Stored entries
********

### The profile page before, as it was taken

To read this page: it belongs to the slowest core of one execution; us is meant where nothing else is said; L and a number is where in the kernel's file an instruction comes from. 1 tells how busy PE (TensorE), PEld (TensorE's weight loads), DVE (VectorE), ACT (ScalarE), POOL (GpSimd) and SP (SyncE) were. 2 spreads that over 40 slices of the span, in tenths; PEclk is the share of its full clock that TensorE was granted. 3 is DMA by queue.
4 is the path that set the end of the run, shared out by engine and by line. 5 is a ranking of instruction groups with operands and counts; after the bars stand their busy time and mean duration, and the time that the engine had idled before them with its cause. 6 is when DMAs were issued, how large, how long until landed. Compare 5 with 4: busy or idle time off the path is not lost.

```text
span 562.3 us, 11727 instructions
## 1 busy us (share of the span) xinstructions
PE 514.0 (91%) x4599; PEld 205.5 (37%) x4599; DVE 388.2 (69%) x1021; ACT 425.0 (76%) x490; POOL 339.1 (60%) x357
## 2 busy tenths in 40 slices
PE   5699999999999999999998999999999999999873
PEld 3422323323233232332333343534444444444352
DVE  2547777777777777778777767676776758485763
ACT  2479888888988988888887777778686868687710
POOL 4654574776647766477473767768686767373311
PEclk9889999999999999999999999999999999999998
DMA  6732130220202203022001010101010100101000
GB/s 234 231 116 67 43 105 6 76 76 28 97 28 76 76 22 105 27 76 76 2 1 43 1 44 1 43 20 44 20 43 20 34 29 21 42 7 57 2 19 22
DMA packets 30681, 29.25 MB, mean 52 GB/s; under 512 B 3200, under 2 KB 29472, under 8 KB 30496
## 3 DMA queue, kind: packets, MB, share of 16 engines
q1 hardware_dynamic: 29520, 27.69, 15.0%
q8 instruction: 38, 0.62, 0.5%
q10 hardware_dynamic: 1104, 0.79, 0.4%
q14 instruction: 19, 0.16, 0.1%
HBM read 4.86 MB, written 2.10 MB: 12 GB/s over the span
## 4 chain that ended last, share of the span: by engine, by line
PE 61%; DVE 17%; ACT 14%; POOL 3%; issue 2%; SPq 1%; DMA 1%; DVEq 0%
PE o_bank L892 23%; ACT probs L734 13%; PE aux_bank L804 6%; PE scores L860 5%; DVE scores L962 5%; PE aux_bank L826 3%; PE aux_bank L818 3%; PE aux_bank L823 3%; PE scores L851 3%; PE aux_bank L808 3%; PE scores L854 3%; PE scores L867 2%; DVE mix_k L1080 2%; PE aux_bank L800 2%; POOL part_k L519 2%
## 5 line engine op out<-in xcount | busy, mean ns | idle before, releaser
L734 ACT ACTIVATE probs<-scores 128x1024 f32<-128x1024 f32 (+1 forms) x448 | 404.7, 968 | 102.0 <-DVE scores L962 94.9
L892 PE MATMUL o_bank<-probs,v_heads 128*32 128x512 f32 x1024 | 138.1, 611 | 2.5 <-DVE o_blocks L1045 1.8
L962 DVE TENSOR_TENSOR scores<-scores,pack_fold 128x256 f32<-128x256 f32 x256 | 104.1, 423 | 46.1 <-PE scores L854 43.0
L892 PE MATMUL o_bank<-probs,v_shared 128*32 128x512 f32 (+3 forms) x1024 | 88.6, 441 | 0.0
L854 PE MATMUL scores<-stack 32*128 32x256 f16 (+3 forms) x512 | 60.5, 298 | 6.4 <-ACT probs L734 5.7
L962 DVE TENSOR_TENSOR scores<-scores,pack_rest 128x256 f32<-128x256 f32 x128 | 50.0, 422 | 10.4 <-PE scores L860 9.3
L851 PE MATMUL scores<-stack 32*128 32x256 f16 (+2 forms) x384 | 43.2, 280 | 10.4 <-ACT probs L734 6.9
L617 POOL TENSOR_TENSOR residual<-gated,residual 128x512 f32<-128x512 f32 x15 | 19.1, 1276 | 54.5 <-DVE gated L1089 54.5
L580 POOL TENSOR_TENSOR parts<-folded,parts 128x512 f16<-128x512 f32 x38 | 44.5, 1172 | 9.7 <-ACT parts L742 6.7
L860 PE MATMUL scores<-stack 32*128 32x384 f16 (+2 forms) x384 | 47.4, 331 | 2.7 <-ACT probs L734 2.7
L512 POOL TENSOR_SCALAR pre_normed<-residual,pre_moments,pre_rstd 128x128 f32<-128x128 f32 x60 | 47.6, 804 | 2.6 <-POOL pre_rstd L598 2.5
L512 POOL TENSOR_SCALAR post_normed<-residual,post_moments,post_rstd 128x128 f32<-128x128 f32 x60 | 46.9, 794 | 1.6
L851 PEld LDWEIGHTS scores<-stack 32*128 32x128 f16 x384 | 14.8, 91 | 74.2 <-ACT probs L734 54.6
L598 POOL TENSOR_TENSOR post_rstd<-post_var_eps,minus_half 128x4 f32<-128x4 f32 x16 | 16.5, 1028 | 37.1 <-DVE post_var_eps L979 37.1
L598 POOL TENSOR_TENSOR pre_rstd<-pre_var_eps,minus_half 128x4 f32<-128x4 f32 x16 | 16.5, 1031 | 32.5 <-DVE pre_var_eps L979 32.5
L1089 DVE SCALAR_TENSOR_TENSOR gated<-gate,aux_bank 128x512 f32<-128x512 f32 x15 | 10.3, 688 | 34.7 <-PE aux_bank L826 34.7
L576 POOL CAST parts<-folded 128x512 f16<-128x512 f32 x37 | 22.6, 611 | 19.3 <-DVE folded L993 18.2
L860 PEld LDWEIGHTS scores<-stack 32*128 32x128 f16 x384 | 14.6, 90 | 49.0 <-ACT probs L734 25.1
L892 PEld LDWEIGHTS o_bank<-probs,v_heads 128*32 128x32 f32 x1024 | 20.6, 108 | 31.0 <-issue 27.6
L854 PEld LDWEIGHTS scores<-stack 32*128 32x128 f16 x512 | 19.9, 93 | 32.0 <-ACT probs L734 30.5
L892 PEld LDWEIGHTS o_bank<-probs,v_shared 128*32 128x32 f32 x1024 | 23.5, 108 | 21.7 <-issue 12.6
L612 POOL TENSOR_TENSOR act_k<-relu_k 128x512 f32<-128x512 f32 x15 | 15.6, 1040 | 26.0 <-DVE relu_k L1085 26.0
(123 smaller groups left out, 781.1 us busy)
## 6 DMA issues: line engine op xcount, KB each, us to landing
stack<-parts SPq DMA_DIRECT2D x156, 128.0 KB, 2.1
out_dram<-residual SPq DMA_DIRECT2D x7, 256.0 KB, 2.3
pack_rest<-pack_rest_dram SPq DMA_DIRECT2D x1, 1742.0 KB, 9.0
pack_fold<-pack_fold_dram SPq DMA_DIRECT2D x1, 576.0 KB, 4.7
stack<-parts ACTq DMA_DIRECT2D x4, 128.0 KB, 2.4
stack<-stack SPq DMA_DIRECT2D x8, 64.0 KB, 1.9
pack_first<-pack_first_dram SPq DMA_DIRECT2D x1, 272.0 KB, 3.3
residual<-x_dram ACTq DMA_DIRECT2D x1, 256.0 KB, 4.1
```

********

### WHAT YOU HAVE TO DO
From the data above, gather every line that includes the word "scores".

### RESPONSE AREA
PE o_bank L892 23%; ACT probs L734 13%; PE aux_bank L804 6%; PE scores L860 5%; DVE scores L962 5%; PE aux_bank L826 3%; PE aux_bank L818 3%; PE aux_bank L823 3%; PE scores L851 3%; PE aux_bank L808 3%; PE scores L854 3%; PE scores L867 2%; DVE mix_k L1080 2%; PE aux_bank L800 2%; POOL part_k L519 2%
L734 ACT ACTIVATE probs<-scores 128x1024 f32<-128x1024 f32 (+1 forms) x448 | 404.7, 968 | 102.0 <-DVE scores L962 94.9
L962 DVE TENSOR_TENSOR scores<-scores,pack_fold 128x256 f32<-128x256 f32 x256 | 104.1, 423 | 46.1 <-PE scores L854 43.0
L854 PE MATMUL scores<-stack 32*128 32x256 f16 (+3 forms) x512 | 60.5, 298 | 6.4 <-ACT probs L734 5.7
L962 DVE TENSOR_TENSOR scores<-scores,pack_rest 128x256 f32<-128x256 f32 x128 | 50.0, 422 | 10.4 <-PE scores L860 9.3
L851 PE MATMUL scores<-stack 32*128 32x256 f16 (+2 forms) x384 | 43.2, 280 | 10.4 <-ACT probs L734 6.9
L860 PE MATMUL scores<-stack 32*128 32x384 f16 (+2 forms) x384 | 47.4, 331 | 2.7 <-ACT probs L734 2.7
L851 PEld LDWEIGHTS scores<-stack 32*128 32x128 f16 x384 | 14.8, 91 | 74.2 <-ACT probs L734 54.6
L860 PEld LDWEIGHTS scores<-stack 32*128 32x128 f16 x384 | 14.6, 90 | 49.0 <-ACT probs L734 25.1
L854 PEld LDWEIGHTS scores<-stack 32*128 32x128 f16 x512 | 19.9, 93 | 32.0 <-ACT probs L734 30.5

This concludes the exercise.